[EXTRACTED ENTRIES — start]

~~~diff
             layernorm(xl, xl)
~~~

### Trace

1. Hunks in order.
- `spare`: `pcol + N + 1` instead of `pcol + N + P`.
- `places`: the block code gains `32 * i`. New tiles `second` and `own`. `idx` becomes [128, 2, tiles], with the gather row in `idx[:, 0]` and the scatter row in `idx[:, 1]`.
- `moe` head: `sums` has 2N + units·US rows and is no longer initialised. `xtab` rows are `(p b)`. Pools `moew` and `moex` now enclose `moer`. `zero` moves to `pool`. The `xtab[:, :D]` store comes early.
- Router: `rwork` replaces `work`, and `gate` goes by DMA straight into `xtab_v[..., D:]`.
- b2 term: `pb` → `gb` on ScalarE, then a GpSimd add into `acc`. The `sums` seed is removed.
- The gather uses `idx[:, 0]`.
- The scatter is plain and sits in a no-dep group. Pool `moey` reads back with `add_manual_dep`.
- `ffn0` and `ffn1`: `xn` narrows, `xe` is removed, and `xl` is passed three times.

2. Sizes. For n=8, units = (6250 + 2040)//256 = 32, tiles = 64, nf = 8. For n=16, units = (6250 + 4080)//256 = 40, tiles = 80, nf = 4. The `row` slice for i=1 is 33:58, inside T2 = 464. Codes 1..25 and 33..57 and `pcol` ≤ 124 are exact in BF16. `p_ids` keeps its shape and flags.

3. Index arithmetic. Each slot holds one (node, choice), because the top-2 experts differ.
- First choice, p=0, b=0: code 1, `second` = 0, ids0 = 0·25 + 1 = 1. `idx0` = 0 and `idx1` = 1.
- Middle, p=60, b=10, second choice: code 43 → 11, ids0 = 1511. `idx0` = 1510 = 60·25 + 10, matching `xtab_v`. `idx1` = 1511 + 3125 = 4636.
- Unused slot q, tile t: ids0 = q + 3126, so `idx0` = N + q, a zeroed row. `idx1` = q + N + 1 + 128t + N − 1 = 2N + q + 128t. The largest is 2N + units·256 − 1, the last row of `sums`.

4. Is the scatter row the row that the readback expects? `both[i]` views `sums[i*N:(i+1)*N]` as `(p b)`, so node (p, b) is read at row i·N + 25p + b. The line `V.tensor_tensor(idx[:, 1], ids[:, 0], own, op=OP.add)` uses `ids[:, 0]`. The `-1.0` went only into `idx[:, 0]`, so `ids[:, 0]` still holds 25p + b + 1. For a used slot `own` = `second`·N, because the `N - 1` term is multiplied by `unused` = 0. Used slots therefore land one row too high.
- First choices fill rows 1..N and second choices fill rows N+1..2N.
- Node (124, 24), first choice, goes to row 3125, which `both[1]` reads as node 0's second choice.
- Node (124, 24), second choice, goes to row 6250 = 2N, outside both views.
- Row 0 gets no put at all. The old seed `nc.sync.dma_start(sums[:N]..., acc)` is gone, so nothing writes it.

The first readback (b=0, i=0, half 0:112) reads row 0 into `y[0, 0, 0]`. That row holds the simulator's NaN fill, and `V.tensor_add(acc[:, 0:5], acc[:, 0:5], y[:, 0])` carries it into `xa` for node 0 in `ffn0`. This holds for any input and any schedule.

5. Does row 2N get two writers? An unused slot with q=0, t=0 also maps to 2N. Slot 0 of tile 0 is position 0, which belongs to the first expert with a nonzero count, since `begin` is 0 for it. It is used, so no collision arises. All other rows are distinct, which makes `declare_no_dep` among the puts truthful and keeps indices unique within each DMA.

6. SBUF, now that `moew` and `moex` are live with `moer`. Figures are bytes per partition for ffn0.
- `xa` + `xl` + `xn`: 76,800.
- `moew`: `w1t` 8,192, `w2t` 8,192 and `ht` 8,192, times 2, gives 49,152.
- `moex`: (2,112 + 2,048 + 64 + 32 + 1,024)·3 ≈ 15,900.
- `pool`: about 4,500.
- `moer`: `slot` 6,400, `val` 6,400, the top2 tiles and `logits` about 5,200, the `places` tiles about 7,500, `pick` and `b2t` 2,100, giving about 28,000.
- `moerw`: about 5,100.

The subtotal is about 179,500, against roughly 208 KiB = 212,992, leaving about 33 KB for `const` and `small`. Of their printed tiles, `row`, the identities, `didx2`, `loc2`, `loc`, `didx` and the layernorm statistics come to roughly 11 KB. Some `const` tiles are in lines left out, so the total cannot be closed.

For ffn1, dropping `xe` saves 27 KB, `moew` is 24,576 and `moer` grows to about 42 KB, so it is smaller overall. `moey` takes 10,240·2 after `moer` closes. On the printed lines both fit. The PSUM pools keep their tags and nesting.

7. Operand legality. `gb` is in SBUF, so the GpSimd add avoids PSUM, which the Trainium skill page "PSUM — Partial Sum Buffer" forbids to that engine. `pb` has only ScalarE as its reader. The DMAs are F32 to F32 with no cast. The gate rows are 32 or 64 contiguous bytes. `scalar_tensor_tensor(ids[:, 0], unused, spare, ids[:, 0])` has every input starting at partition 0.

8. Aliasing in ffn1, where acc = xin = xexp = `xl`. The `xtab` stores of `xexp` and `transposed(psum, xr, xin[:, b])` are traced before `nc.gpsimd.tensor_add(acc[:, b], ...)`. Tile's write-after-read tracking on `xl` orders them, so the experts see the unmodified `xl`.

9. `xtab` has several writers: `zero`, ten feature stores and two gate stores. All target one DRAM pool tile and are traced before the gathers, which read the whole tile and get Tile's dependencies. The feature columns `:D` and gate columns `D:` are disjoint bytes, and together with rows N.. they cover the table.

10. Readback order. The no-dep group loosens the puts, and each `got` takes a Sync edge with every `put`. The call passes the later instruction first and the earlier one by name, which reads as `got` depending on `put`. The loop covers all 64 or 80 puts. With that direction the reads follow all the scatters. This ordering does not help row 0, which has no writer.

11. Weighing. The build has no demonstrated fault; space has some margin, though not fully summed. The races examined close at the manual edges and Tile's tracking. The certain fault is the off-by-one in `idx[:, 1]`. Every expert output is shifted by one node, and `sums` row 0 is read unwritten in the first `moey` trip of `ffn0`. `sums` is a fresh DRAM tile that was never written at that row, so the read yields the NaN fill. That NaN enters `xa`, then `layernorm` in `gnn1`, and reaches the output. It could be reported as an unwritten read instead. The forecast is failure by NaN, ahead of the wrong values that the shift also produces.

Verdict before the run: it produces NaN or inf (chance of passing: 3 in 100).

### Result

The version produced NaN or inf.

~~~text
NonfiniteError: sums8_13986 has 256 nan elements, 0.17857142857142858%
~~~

[EXTRACTED ENTRIES — finish]

> **WHAT THE TASK ASKS**: Only a number is expected in response: how many lines of the records above include the word "pcol".

> **RESULT FOR THIS TASK**: 2